Desde entonces, la administración Trump ha trabajado en una campaña de presión destinada a llevar a Irán a la mesa de negociación mediante restricciones económicas. El ataque del domingo introduce nuevamente una dimensión militar en esa estrategia, aunque la información disponible no indica que Washington haya abandonado su objetivo declarado de utilizar la presión financiera para obtener concesiones.

El secretario del Tesoro, Scott Bessent, prometió una “ofensiva económica” contra Irán y sus socios comerciales. Esa política contempla conversaciones con aliados sobre los planes de dejar de comprar productos iraníes, pero hasta el momento no se han alcanzado acuerdos para coordinar ese paso.

La combinación de una operación militar limitada y amenazas económicas aumenta la incertidumbre sobre el siguiente movimiento de ambas partes. Para Washington, el desafío consiste en presionar a Teherán sin provocar una interrupción mayor del comercio energético, mientras que Irán debe decidir si responde en el terreno militar o mantiene abierta la posibilidad de negociar.

Irán deja abierta una vía diplomática

El ministro de Exteriores iraní, Abbas Araghchi, dijo el viernes que reanudar la diplomacia con Estados Unidos “no es imposible”. El funcionario hizo esa valoración después de lo que describió como “conversaciones creativas” con Catar, país que actúa como mediador en el conflicto.

Araghchi sostuvo en una publicación en redes sociales que cualquier avance depende de que Estados Unidos comprenda un hecho sencillo: “la presión no funciona”. La declaración refleja la posición de Teherán de que las medidas económicas no deben convertirse en una condición permanente para el diálogo, aun cuando el gobierno iraní mantiene abierta la posibilidad de contactos indirectos.

La participación de Catar ofrece un canal diplomático en un momento en que las acciones militares y la presión económica complican la comunicación directa entre Washington y Teherán. Sin embargo, el reporte no señala que las conversaciones hayan producido un acuerdo, una fecha para reanudar negociaciones formales o compromisos concretos sobre el estrecho de Ormuz.

La tensión entre ambas capitales queda así definida por dos mensajes opuestos: Estados Unidos afirma que actuará para proteger la navegación y elevará el costo económico para Irán, mientras Teherán insiste en que la presión no resolverá el conflicto. El futuro inmediato dependerá de si el ataque queda como una operación aislada o se convierte en el inicio de una nueva secuencia de acciones y represalias.

China queda en el centro de la ofensiva económica

La estrategia económica estadounidense también apunta a los socios comerciales de Irán, con China como el actor más relevante mencionado en el reporte. El país asiático compra la mayor parte del petróleo iraní —algunas estimaciones citadas sitúan la proporción en torno al 90%—, lo que lo coloca en el centro de cualquier intento de Washington por reducir los ingresos de la República Islámica.

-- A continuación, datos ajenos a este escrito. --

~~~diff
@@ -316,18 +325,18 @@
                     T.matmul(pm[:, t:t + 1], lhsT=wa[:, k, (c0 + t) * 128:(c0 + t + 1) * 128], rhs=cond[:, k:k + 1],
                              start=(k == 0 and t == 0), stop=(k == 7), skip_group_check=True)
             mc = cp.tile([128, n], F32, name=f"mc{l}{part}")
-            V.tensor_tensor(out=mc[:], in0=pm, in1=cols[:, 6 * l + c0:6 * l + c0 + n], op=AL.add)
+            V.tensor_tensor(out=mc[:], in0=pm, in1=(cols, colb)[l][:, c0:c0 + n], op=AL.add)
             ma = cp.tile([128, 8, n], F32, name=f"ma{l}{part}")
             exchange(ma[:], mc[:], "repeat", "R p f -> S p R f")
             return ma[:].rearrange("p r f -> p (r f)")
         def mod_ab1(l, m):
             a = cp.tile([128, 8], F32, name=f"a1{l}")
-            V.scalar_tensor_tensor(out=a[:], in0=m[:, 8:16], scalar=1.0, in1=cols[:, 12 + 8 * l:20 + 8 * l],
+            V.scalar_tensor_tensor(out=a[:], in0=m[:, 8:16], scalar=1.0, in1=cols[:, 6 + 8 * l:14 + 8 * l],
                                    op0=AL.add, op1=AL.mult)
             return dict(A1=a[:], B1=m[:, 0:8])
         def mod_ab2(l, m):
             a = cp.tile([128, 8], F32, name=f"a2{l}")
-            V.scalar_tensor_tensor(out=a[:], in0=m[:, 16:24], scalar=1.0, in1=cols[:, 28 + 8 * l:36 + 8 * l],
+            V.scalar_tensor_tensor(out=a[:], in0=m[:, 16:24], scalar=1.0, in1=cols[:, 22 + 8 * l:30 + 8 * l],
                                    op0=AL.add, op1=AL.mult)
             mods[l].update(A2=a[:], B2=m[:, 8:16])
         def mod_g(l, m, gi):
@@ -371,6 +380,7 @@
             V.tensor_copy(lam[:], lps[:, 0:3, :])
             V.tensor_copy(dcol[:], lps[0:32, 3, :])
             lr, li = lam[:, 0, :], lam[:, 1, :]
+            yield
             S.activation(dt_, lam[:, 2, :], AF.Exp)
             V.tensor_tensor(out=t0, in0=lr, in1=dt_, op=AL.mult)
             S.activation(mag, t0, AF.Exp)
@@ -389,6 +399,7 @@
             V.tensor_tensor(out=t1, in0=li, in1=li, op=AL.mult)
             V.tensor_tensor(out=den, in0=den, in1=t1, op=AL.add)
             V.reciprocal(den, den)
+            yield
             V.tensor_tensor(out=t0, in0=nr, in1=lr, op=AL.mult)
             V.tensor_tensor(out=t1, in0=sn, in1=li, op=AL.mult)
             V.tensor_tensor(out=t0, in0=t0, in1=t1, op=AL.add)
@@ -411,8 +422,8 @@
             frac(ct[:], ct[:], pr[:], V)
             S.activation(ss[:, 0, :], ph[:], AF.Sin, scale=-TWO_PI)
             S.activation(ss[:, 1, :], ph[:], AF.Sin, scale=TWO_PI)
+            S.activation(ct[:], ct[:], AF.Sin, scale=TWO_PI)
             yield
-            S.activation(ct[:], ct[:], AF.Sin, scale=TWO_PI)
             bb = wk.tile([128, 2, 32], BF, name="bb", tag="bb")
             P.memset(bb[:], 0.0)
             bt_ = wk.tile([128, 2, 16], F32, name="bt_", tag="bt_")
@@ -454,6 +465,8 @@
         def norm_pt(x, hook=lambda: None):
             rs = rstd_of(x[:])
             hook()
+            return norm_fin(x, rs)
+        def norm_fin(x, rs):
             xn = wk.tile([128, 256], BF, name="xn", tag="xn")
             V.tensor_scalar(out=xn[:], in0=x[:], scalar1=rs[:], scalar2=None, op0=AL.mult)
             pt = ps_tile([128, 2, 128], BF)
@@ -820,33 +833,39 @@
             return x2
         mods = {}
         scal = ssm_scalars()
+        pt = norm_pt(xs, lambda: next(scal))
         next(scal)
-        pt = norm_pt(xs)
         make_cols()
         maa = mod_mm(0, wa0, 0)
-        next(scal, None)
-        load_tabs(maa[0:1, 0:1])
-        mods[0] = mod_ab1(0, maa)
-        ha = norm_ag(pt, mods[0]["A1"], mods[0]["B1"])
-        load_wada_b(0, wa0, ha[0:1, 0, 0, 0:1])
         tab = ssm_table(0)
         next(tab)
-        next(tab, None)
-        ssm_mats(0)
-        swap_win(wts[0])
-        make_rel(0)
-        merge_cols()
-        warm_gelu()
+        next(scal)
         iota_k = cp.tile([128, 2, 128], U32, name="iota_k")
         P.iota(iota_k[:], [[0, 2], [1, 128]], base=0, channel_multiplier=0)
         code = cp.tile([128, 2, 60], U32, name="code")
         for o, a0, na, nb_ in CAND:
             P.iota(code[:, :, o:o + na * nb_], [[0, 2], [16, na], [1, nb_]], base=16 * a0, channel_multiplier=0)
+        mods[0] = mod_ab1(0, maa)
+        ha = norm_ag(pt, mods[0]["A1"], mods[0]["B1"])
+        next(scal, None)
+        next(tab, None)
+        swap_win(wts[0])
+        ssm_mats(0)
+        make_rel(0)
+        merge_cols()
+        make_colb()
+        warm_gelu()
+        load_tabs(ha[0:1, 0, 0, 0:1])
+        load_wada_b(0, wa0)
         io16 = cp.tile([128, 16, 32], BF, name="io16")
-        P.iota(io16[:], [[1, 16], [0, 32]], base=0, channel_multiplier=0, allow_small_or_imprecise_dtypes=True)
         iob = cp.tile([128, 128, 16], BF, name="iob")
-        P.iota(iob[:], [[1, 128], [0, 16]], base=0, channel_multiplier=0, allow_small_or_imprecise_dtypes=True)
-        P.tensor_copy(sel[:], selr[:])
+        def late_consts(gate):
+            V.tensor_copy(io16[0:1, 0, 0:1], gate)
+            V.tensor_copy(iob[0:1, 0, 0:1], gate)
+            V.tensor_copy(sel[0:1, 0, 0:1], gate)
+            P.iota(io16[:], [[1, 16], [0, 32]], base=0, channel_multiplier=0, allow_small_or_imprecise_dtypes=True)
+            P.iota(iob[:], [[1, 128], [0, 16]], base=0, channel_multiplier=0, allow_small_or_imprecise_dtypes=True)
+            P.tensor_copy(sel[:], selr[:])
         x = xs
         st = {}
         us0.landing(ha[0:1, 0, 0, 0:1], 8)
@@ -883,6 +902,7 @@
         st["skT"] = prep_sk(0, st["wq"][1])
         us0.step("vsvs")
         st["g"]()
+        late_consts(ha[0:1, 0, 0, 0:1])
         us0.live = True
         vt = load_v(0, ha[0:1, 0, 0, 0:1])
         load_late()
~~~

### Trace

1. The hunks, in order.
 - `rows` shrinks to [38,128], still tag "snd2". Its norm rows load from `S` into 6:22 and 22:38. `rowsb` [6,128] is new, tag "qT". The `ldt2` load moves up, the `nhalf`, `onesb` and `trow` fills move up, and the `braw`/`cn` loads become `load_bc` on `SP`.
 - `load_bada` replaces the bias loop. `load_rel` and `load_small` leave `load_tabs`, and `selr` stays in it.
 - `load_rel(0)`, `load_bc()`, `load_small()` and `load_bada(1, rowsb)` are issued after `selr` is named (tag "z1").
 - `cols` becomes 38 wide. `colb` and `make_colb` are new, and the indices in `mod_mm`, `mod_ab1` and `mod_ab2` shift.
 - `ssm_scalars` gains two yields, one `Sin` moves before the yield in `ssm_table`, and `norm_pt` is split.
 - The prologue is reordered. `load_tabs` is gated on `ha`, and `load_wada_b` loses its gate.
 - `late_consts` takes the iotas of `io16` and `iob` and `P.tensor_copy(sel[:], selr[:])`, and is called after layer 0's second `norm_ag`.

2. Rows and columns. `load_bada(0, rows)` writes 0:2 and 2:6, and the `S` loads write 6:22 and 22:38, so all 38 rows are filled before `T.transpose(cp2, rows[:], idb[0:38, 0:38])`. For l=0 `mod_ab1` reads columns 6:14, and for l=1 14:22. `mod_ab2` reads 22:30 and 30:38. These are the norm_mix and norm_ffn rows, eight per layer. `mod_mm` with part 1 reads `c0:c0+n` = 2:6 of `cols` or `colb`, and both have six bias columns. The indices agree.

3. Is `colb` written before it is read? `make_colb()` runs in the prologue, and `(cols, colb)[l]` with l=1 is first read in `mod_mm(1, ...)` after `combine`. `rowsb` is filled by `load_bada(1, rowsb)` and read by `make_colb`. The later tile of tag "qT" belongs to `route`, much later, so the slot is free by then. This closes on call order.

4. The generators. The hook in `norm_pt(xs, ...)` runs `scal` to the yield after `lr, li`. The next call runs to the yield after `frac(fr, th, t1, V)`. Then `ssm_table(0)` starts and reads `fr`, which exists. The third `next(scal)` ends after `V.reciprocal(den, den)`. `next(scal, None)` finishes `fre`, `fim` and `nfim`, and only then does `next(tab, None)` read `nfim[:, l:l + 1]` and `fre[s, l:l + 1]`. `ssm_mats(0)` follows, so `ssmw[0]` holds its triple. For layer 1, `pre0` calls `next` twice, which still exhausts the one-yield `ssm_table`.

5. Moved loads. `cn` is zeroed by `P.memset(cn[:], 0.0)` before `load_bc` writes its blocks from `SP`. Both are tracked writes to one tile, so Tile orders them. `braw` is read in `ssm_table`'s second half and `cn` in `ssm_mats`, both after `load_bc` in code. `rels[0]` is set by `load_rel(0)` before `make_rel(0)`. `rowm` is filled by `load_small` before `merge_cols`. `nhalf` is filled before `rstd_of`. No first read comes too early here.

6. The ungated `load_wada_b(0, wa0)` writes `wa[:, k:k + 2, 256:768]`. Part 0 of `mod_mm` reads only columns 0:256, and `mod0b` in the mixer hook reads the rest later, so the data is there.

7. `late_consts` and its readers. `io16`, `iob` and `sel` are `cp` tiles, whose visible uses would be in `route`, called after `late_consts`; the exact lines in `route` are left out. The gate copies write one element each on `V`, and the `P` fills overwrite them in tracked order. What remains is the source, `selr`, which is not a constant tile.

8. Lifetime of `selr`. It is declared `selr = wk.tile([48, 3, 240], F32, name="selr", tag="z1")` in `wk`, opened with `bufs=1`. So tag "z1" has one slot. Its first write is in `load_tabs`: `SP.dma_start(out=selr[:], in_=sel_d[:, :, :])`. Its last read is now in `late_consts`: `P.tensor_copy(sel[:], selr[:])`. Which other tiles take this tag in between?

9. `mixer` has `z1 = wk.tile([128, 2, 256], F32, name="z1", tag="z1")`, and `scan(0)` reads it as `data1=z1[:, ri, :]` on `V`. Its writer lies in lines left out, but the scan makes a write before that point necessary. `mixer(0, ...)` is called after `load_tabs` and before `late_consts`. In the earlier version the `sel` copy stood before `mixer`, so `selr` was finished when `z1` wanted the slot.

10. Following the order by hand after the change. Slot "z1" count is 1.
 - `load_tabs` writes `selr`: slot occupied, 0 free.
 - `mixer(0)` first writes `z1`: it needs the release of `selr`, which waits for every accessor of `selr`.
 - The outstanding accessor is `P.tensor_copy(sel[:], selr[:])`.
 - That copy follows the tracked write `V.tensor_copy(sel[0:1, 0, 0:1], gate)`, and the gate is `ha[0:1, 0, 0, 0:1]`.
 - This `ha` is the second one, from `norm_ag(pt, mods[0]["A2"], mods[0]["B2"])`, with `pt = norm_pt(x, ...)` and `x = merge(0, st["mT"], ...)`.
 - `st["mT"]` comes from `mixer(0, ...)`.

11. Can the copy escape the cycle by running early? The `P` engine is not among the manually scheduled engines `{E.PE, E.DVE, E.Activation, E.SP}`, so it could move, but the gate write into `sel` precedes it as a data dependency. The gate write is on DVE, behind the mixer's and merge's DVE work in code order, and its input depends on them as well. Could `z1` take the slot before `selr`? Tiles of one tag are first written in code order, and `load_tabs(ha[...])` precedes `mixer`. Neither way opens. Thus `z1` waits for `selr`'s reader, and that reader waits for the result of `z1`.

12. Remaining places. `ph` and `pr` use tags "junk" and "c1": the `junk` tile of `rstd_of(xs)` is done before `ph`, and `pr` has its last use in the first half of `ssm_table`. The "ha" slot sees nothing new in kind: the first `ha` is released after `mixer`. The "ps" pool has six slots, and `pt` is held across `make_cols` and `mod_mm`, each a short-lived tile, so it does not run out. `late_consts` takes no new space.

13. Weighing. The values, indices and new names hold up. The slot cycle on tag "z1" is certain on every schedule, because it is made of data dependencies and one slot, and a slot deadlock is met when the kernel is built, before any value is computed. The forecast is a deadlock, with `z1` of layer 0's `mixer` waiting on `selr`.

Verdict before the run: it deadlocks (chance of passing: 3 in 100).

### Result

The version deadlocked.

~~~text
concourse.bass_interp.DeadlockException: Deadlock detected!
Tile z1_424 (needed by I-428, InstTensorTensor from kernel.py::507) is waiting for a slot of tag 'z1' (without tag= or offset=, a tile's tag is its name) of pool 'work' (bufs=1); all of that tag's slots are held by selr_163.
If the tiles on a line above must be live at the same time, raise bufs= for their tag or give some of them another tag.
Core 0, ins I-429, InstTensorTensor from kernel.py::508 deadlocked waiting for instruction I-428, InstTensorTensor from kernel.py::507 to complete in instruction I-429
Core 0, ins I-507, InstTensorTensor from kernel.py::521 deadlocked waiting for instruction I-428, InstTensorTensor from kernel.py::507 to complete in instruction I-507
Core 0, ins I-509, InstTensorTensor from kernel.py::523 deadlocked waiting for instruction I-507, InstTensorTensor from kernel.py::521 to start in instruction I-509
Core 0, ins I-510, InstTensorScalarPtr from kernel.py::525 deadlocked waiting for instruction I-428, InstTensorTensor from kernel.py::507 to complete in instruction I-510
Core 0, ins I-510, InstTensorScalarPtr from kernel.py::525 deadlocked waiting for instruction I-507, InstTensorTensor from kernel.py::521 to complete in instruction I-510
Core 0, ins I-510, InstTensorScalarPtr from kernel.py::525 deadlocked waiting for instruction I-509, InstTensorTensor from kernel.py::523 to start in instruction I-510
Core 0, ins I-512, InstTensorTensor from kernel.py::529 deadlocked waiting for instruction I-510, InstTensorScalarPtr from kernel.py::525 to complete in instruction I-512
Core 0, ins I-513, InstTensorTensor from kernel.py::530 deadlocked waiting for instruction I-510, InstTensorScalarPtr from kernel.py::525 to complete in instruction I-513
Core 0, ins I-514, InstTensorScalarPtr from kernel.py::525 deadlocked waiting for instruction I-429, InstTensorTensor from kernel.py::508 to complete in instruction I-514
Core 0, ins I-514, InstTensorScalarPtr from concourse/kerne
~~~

Bessent indicó que la Casa Blanca discutiría con sus aliados los planes para detener la compra de productos iraníes, aunque todavía no existen acuerdos para ejecutar esa política de manera coordinada. La falta de compromisos concretos muestra que la ofensiva económica anunciada enfrenta una negociación internacional además de la resistencia de Teherán.

Una campaña contra las exportaciones iraníes tendría consecuencias que irían más allá de la relación bilateral entre Washington y Teherán, porque involucraría a compradores, aliados y operadores del comercio energético. En la información disponible no se cuantifican los posibles efectos sobre los precios del petróleo, el gas natural licuado o los mercados financieros, por lo que cualquier impacto adicional debe considerarse incierto.

Mientras tanto, Estados Unidos mantiene su vigilancia sobre el estrecho y presenta la protección del tráfico marítimo como una prioridad operativa. Irán enfrenta una presión simultánea sobre sus capacidades militares y sus ingresos comerciales, pero sus autoridades todavía sostienen que la diplomacia puede reanudarse si Washington abandona la lógica de la presión como instrumento principal.